“You can’t rest yet, you have to protect Luc,” she said, and heard the words echo through him.
Soren knew her. She could feel it. The familiarity she represented. It was horrible, feeling this abomination of life in her arms. For all her efforts, this was a shadow. Soren was a puppet she’d slipped her hand inside.
After so many years of healing, necromancy was effortless. There was nothing to hurt. She simply told Soren’s body that it could not die. He would fight as he’d always fought. He would protect them, because he knew how to do that.
He stood and helped her up, weapon already in hand.
Muscle memory lingered, like a sleepwalker’s habits, even when the person was gone.
She could see herself through him. Her consciousness kept flickering back and forth along the connection forged between them. He turned then and saw Luc, and she felt the pull towards him. He looked for Lila next.
Luc saw Soren standing, and for an instant, relief flooded across his face. Then vanished.
Luc knew. In an instant, he somehow knew.
Still Soren started towards him. Helena stopped him.
“You need to protect Penny and Alister,” she said, both in her mind and aloud, pointing, turning his focus away from Luc. “Get us out.”
Soren turned and obeyed. Helena watched, her mind swimming from the disorienting secondary awareness in her mind. Her consciousness didn’t know where to go.
A chimaera leapt towards her face.
She dodged. A scythe flashed before her eyes.
Soren.
She blinked, trying to make out her own surroundings.
Soren killed the chimaera without breaking his stride as he reached Penny and Alister, shoving Penny to safety before turning back.
A blur from the left. Helena lurched sideways, trying to dodge, not sure if she was seeing her assailants or Soren’s. Her focus narrowed for an instant, bringing her surroundings back into the forefront of her own mind.
If she died, Soren would be gone, too. She had to stay alive until they got Luc out.
She tried to block out Soren, but he was rooted in her mind. She sensed something and turned an instant before it slammed into her. The air was knocked out of her lungs. She looked down, blinking through her fragmenting consciousness.
Soren. Helena. Soren.
There was a knife driven to the hilt into the right side of her chest.
Helena.
If she’d turned a split second later, it would have gone through her heart, but—as she squinted, struggling to focus—she didn’t think it had hit anything immediately vital.

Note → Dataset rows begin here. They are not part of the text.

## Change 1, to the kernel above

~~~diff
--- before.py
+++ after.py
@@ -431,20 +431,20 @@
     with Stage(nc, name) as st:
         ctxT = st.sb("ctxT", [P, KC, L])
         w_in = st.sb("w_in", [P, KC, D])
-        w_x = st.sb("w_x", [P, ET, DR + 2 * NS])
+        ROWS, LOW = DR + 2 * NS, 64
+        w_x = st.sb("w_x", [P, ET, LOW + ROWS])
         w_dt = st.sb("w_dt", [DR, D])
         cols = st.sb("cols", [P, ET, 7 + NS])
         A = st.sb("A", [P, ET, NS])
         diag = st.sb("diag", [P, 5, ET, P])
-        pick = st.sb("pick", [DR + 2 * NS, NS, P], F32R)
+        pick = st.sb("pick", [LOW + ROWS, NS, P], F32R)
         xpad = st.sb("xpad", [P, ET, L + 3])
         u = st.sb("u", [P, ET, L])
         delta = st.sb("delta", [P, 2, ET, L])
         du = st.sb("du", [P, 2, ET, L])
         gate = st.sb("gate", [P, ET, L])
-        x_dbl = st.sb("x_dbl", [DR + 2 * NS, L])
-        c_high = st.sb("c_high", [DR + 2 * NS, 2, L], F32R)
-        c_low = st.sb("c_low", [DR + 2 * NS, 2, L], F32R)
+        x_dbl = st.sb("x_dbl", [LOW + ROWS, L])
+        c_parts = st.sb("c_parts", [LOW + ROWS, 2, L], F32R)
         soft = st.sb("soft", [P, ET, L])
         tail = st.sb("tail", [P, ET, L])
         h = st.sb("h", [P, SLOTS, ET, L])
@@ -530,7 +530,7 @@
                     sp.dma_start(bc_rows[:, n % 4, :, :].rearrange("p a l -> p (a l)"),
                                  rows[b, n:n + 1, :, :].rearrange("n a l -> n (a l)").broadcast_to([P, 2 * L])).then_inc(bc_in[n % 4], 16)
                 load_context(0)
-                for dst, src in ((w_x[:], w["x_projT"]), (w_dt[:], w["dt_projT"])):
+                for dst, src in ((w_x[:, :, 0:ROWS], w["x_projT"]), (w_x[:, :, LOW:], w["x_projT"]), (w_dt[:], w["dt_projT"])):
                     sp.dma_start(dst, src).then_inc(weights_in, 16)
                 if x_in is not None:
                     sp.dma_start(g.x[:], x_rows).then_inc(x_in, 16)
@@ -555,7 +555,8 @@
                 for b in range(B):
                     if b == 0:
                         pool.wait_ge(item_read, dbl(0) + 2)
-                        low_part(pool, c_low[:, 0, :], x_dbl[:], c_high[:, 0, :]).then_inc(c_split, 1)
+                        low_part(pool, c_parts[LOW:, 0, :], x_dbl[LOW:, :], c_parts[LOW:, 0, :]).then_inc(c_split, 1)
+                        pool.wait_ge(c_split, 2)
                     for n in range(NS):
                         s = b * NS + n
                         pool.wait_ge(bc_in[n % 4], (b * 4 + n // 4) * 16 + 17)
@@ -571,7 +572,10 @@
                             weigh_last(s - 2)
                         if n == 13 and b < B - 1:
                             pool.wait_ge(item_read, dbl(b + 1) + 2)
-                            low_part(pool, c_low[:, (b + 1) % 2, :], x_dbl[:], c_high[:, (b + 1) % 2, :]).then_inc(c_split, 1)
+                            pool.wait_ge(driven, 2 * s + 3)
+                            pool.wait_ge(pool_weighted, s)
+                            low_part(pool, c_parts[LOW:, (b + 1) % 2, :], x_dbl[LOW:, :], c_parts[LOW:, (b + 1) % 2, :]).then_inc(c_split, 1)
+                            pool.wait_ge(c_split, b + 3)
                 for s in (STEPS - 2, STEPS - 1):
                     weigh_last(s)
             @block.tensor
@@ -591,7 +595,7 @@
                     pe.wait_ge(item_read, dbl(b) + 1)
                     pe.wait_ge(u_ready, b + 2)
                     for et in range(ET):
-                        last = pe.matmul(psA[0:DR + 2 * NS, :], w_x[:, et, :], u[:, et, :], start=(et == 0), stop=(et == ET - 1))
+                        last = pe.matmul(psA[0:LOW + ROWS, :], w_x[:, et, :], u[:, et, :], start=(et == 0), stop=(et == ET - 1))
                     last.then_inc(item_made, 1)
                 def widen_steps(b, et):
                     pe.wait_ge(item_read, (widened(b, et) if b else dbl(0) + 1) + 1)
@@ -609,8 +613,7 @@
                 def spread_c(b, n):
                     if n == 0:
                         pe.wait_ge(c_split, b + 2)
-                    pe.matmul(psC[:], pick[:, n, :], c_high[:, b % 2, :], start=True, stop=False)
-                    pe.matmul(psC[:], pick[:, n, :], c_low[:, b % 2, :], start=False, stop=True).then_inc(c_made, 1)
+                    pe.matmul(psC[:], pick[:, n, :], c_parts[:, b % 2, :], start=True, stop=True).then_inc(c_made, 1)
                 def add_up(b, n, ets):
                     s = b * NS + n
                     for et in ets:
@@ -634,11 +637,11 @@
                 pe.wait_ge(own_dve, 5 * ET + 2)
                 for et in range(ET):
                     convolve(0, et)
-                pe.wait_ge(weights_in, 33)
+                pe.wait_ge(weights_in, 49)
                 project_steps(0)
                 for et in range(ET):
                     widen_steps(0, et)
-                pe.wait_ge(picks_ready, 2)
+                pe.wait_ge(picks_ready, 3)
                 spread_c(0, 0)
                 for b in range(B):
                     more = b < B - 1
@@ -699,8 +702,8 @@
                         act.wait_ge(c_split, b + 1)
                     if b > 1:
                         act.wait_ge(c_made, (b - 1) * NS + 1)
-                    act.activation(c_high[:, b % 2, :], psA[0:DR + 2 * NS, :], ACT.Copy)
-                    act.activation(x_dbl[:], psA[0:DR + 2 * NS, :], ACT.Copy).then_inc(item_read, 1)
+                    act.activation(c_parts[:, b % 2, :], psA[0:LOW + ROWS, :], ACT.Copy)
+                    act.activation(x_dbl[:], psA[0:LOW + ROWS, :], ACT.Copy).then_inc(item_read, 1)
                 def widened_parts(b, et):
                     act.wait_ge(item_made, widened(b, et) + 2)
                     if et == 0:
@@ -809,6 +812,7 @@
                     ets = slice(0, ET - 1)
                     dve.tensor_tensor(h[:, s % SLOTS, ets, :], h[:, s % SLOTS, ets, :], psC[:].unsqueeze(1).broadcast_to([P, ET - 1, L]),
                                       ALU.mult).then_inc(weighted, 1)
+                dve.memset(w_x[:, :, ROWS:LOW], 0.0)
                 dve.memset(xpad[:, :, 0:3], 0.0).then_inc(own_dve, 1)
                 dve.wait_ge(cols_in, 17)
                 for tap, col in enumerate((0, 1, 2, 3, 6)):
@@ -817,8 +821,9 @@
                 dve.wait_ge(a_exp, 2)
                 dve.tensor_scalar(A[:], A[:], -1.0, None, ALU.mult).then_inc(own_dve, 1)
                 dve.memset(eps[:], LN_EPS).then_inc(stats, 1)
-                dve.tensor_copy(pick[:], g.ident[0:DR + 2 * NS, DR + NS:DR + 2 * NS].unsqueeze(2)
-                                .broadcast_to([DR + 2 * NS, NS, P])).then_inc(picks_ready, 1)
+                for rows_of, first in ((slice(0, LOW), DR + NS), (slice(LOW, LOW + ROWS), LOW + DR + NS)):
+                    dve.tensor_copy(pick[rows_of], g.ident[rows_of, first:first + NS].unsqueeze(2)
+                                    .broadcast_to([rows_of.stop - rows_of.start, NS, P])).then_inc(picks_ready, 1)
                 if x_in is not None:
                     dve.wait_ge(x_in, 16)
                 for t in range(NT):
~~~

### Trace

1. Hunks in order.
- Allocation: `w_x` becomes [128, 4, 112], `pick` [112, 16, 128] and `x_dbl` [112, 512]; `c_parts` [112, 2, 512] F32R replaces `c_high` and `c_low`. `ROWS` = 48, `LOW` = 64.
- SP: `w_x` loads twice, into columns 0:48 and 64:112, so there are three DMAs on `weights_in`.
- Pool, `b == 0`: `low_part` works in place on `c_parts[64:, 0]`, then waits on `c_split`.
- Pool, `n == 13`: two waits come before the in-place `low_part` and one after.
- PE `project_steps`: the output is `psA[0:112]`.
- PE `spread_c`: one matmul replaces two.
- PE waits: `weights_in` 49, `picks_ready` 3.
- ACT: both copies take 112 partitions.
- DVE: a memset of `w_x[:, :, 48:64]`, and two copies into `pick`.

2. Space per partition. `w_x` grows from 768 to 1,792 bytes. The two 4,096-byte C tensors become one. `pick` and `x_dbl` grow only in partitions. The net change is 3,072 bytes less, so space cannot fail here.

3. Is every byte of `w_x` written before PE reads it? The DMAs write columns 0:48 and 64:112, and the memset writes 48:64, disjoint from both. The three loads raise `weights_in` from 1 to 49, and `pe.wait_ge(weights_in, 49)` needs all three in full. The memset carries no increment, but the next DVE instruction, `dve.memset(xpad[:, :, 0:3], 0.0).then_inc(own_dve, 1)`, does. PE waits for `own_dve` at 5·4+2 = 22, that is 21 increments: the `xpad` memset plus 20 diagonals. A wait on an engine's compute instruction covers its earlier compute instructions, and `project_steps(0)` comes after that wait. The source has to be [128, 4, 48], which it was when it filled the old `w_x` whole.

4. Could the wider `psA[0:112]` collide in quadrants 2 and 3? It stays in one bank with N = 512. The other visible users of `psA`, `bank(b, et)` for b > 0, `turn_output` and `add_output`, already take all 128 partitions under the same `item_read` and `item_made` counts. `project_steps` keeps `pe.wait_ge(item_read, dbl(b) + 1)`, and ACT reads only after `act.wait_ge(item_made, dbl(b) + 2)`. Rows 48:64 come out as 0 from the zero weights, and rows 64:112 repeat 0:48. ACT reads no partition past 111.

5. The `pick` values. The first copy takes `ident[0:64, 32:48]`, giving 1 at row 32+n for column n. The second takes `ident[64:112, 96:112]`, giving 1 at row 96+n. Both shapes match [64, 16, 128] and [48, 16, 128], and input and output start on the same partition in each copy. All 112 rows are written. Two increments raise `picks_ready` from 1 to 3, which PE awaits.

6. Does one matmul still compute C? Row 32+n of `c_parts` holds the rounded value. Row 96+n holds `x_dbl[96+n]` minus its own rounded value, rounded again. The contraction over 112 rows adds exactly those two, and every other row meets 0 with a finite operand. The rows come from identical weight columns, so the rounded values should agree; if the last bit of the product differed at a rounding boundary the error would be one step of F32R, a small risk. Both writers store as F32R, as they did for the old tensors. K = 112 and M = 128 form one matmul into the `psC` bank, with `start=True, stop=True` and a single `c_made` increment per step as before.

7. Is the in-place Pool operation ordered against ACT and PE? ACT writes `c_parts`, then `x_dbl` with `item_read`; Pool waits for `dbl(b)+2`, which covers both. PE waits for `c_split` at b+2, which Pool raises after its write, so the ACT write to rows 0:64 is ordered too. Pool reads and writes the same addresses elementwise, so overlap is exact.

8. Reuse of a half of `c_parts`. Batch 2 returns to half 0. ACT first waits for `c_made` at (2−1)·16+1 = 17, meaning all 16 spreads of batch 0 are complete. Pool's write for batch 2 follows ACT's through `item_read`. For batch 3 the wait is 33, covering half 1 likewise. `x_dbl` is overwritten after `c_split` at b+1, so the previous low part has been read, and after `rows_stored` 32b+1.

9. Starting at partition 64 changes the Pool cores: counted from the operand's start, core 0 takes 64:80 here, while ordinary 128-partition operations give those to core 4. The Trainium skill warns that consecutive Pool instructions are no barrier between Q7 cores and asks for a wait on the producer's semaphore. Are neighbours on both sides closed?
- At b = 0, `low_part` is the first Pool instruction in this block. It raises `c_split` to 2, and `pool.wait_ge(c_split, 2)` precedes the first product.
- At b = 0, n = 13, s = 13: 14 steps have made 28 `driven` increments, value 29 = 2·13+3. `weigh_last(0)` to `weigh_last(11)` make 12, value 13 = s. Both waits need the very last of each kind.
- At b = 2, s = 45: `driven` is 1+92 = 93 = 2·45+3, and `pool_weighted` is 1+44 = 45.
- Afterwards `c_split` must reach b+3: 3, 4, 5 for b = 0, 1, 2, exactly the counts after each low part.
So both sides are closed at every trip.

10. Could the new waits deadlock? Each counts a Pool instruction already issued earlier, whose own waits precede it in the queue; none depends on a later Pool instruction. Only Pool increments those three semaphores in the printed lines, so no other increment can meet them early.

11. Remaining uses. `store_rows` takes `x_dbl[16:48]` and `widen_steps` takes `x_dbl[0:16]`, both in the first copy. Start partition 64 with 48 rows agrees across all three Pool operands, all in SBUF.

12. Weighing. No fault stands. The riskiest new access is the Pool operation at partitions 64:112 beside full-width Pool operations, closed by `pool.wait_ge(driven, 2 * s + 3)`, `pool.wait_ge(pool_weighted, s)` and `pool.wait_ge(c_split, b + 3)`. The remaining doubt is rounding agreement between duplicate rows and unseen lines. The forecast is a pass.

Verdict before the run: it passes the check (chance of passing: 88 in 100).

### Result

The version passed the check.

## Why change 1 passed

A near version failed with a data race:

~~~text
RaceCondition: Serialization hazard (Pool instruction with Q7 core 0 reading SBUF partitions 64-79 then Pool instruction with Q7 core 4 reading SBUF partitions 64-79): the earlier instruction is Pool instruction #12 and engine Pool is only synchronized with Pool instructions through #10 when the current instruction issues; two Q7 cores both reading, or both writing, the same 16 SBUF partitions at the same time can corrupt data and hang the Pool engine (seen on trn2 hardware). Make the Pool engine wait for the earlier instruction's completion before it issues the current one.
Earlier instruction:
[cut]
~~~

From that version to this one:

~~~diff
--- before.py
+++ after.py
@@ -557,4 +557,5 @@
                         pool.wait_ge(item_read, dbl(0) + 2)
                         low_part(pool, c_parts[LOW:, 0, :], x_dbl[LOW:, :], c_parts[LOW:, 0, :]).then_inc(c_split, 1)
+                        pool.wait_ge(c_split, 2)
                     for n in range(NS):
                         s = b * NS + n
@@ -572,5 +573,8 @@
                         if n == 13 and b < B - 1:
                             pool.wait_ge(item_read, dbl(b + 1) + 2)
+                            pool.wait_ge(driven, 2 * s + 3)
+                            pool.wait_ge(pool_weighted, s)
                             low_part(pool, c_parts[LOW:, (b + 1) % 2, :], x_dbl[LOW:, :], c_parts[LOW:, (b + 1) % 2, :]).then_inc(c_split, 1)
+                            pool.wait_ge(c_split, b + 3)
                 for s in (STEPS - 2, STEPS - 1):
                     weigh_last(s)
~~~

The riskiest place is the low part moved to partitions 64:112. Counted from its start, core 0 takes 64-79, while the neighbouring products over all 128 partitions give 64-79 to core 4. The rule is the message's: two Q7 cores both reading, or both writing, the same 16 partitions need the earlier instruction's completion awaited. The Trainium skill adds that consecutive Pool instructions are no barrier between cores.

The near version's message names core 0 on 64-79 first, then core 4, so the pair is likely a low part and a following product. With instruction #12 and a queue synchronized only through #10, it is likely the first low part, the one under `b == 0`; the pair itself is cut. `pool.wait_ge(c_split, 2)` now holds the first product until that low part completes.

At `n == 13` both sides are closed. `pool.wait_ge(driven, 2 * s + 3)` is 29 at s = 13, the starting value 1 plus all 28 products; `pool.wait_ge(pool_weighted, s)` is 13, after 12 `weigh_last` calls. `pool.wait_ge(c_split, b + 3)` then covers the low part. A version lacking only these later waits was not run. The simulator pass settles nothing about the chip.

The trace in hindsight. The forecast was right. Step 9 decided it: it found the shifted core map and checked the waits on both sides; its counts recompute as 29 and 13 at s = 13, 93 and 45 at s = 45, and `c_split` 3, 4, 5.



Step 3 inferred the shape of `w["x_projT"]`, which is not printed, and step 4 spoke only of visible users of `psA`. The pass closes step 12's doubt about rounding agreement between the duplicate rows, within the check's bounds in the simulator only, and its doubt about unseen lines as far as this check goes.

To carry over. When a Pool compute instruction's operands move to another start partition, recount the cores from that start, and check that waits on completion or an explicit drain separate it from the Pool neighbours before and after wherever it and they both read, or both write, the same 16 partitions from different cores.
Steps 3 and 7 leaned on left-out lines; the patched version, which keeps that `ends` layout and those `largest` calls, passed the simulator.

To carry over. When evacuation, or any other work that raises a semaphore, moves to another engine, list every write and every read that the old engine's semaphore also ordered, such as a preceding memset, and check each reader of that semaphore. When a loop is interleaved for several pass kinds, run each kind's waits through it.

Pain was what it took to drag Helena’s consciousness securely back into her own body.
She managed to slice off the hand of the necrothrall that had stabbed her before it could pull the knife out. Using her throbbing right hand, she held the knife in place, trying to keep it from being jostled as she stomped down on the inside of the necrothrall’s knee.
She stumbled away, gasping, the edge of the blade slicing the wound wider as she moved.
A chimaera’s fangs closed around Soren’s leg, tearing it open. He cut off its head, unmindful of the injury.
He was being torn apart. She could feel the injuries, even though pain didn’t register. She hadn’t brought that part of his brain back.
He didn’t stop fighting.
Get the knife out, close the wound. She went towards the far wall.